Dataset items

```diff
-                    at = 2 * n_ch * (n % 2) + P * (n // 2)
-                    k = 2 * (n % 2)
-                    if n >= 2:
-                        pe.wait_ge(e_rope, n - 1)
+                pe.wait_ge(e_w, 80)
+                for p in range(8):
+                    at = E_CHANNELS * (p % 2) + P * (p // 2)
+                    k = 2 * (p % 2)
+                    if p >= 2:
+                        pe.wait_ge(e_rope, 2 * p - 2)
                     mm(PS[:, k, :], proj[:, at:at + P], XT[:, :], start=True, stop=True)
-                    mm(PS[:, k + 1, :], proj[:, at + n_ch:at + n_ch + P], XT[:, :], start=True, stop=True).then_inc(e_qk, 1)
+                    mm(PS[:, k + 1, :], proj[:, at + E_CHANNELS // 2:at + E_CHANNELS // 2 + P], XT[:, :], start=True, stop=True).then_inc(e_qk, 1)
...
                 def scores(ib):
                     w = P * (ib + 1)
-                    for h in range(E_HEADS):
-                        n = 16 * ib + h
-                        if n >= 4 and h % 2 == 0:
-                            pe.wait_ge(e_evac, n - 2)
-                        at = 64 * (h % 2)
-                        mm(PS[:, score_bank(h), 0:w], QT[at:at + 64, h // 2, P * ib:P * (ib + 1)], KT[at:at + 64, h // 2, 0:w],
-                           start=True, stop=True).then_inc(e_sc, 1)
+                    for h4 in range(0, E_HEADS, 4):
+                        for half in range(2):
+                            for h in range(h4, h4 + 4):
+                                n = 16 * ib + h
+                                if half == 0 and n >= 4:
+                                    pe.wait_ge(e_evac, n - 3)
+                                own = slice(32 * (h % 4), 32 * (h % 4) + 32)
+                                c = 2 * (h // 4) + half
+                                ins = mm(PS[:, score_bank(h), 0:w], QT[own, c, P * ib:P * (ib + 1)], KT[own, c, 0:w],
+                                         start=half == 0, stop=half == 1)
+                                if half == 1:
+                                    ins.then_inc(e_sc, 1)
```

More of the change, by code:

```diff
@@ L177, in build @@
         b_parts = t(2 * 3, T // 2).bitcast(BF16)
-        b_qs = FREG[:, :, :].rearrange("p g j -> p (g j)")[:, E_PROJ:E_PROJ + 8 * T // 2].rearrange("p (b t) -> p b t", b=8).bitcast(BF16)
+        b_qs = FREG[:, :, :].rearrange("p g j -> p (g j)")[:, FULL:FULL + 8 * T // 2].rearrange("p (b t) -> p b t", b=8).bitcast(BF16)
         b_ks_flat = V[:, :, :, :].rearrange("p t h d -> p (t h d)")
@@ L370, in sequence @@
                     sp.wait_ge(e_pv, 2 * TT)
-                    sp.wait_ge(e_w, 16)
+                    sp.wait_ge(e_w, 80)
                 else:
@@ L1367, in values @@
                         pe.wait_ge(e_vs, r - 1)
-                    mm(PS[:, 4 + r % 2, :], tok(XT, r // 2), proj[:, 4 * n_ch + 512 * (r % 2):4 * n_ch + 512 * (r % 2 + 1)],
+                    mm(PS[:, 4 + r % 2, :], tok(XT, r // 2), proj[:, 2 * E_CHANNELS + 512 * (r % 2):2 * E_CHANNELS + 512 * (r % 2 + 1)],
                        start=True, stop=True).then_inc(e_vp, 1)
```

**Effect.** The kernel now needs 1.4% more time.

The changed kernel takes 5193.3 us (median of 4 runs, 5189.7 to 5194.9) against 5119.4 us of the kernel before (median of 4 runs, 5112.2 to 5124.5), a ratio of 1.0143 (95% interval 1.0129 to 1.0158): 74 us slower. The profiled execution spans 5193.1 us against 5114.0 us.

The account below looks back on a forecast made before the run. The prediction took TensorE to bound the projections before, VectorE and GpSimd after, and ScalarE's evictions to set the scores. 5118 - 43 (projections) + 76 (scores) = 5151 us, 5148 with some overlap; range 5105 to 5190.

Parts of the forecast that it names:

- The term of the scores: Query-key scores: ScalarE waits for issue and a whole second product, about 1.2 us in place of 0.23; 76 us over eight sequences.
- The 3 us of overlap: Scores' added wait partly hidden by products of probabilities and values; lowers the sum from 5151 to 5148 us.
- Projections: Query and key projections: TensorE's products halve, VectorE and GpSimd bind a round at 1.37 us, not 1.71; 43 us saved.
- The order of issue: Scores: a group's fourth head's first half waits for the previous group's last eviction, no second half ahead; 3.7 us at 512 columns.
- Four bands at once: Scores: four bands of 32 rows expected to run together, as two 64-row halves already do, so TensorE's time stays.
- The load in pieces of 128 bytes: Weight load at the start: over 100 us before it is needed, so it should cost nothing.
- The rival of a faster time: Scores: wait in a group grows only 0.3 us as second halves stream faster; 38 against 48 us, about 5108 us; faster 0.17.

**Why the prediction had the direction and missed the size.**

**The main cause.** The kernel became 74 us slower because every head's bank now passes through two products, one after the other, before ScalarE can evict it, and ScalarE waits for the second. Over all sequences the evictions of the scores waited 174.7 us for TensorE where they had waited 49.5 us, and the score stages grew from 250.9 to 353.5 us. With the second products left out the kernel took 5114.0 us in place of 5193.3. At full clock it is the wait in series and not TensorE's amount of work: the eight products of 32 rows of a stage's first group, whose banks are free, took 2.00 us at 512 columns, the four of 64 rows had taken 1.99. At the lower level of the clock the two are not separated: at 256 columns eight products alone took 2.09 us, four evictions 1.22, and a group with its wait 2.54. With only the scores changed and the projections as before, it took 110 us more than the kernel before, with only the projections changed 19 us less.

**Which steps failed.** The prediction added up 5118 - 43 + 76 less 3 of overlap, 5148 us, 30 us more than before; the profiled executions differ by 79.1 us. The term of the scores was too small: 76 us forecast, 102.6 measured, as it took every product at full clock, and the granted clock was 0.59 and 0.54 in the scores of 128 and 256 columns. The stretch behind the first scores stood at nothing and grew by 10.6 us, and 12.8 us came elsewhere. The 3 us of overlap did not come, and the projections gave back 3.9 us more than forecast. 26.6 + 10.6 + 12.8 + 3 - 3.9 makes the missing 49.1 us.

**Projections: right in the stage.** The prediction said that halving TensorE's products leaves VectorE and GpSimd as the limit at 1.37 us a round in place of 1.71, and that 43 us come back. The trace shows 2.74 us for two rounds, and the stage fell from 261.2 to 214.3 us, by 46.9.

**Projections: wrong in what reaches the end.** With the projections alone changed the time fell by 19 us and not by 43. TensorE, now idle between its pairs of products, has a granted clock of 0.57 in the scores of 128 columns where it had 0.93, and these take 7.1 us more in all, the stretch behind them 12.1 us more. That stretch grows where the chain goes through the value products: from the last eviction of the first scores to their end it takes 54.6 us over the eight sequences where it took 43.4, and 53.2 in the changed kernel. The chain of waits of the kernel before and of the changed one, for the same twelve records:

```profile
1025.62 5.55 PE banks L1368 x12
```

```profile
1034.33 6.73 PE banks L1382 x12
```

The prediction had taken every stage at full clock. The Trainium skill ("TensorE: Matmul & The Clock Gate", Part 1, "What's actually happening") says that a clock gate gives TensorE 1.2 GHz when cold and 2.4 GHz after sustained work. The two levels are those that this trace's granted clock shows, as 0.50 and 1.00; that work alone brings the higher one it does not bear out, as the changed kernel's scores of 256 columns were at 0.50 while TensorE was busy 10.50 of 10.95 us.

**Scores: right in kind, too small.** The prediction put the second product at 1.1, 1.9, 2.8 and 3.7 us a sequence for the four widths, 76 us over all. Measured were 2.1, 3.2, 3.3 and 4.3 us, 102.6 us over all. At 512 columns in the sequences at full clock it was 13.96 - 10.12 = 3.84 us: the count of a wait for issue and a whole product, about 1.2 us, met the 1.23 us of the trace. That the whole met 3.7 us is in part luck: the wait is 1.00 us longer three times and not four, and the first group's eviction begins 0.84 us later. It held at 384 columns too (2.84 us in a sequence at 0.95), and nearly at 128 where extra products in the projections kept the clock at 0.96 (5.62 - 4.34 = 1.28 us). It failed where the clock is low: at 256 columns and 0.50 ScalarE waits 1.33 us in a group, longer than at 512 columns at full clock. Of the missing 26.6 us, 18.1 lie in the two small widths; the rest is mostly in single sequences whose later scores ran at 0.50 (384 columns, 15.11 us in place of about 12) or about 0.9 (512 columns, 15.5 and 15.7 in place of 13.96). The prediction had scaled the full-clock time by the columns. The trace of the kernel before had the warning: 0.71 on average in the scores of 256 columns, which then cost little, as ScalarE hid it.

### [Activity]
In the entries above, find lines with "values" and copy each.

### [Response area]
@@ L1367, in values @@
- The 3 us of overlap: Scores' added wait partly hidden by products of probabilities and values; lowers the sum from 5151 to 5148 us.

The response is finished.